-- TASK ITEM --
Wherever the line with "- ACT moves" sits in the listing below, transcribe from it up to and including the line with "3. Pool's new", exactly, and leave the remaining lines out.

-- STUDY MATERIAL --

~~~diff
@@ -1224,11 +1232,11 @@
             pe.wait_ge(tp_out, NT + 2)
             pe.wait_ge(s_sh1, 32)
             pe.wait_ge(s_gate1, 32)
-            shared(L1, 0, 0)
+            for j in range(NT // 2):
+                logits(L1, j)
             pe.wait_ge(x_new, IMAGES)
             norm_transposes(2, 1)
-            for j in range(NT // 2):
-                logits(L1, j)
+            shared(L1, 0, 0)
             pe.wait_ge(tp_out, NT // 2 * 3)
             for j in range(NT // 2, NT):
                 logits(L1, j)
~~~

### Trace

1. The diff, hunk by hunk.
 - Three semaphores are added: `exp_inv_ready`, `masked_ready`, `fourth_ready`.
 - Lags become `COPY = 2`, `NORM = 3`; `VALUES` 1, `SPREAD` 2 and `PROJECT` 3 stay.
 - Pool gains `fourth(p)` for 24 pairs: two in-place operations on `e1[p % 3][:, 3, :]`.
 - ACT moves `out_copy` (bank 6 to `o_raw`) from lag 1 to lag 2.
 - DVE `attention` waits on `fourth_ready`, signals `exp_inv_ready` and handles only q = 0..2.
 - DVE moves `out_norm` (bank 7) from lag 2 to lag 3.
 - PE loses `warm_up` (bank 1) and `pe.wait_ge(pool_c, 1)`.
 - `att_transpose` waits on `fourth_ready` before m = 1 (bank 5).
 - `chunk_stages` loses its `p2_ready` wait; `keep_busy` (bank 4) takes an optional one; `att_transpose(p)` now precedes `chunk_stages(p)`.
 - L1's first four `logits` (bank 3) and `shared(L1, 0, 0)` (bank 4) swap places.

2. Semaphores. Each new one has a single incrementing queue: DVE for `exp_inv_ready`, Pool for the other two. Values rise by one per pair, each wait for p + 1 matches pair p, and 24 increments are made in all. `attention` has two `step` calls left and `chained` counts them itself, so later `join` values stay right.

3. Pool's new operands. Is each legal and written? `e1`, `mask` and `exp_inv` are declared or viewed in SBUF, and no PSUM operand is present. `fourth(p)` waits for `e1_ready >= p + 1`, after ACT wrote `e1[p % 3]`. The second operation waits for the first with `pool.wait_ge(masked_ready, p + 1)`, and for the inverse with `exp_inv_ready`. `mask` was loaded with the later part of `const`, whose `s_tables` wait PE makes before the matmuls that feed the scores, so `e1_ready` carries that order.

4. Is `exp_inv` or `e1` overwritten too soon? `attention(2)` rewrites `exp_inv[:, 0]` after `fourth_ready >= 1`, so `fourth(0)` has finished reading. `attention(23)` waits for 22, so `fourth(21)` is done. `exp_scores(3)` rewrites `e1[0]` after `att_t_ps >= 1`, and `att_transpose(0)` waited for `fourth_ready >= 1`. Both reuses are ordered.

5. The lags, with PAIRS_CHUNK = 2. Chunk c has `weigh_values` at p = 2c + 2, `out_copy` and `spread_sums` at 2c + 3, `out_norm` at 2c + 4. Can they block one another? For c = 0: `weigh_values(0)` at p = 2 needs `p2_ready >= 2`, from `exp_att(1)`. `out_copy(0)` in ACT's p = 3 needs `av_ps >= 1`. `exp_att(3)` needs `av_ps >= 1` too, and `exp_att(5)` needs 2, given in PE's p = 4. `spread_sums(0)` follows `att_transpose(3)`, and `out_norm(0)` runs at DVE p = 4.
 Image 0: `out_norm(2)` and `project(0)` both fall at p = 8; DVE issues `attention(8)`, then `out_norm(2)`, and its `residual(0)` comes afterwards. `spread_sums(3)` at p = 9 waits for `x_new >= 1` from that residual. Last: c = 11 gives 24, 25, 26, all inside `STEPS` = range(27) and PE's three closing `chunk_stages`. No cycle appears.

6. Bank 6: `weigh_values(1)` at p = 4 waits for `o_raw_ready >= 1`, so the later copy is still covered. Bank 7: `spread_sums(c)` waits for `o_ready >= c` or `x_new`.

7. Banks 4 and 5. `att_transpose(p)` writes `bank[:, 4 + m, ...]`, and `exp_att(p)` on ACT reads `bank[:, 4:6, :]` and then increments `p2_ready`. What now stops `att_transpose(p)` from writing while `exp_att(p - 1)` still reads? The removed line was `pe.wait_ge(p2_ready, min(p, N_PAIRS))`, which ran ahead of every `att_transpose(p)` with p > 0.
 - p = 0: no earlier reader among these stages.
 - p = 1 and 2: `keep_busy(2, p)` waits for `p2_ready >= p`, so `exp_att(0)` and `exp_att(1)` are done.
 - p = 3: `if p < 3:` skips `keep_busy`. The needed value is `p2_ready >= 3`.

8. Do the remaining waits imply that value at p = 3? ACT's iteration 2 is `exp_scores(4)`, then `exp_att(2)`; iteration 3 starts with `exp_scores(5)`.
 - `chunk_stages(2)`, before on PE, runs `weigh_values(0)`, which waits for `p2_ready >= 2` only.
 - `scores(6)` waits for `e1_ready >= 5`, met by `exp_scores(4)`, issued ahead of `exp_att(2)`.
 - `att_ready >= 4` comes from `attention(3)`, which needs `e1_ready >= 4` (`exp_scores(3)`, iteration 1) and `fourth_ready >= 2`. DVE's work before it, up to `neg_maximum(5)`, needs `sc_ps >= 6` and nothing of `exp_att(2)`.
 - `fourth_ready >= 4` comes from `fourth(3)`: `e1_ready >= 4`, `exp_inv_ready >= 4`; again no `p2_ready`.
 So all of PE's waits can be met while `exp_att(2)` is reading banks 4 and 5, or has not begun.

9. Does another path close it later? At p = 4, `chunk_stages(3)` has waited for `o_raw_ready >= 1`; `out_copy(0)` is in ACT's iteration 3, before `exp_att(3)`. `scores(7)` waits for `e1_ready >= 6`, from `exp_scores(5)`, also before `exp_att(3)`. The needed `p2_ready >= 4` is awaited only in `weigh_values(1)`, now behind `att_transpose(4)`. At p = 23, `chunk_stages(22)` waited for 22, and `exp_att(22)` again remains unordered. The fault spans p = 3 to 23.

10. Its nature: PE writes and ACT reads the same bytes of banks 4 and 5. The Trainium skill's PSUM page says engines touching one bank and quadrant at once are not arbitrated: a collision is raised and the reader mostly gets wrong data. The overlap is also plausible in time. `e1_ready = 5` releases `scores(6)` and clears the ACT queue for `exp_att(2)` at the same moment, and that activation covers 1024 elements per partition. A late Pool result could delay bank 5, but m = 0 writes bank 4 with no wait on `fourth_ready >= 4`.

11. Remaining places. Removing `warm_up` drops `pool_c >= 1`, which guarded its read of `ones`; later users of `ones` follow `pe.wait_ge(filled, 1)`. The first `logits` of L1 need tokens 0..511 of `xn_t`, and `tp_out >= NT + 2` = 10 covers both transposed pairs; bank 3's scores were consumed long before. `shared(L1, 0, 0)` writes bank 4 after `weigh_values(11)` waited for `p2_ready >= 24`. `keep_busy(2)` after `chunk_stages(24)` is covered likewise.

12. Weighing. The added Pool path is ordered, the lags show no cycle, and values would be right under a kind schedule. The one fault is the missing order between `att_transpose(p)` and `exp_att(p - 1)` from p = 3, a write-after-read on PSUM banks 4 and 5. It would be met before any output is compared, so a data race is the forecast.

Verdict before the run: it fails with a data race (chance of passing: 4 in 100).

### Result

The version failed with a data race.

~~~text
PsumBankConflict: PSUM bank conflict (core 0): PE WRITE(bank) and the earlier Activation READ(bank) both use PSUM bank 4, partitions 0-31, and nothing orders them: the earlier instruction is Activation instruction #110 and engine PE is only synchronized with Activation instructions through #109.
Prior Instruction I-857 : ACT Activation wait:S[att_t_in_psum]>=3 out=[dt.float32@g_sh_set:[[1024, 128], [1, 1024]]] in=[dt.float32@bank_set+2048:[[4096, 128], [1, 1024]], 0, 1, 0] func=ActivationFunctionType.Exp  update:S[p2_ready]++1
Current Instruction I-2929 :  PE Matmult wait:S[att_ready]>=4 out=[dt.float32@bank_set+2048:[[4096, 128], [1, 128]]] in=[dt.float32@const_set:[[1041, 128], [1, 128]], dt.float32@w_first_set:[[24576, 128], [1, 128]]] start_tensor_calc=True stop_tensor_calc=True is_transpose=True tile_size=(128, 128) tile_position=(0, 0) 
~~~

-- ANSWER TO THIS TASK --
 - ACT moves `out_copy` (bank 6 to `o_raw`) from lag 1 to lag 2.
 - DVE `attention` waits on `fourth_ready`, signals `exp_inv_ready` and handles only q = 0..2.
 - DVE moves `out_norm` (bank 7) from lag 2 to lag 3.
 - PE loses `warm_up` (bank 1) and `pe.wait_ge(pool_c, 1)`.
 - `att_transpose` waits on `fourth_ready` before m = 1 (bank 5).
 - `chunk_stages` loses its `p2_ready` wait; `keep_busy` (bank 4) takes an optional one; `att_transpose(p)` now precedes `chunk_stages(p)`.
 - L1's first four `logits` (bank 3) and `shared(L1, 0, 0)` (bank 4) swap places.

2. Semaphores. Each new one has a single incrementing queue: DVE for `exp_inv_ready`, Pool for the other two. Values rise by one per pair, each wait for p + 1 matches pair p, and 24 increments are made in all. `attention` has two `step` calls left and `chained` counts them itself, so later `join` values stay right.

3. Pool's new operands. Is each legal and written? `e1`, `mask` and `exp_inv` are declared or viewed in SBUF, and no PSUM operand is present. `fourth(p)` waits for `e1_ready >= p + 1`, after ACT wrote `e1[p % 3]`. The second operation waits for the first with `pool.wait_ge(masked_ready, p + 1)`, and for the inverse with `exp_inv_ready`. `mask` was loaded with the later part of `const`, whose `s_tables` wait PE makes before the matmuls that feed the scores, so `e1_ready` carries that order.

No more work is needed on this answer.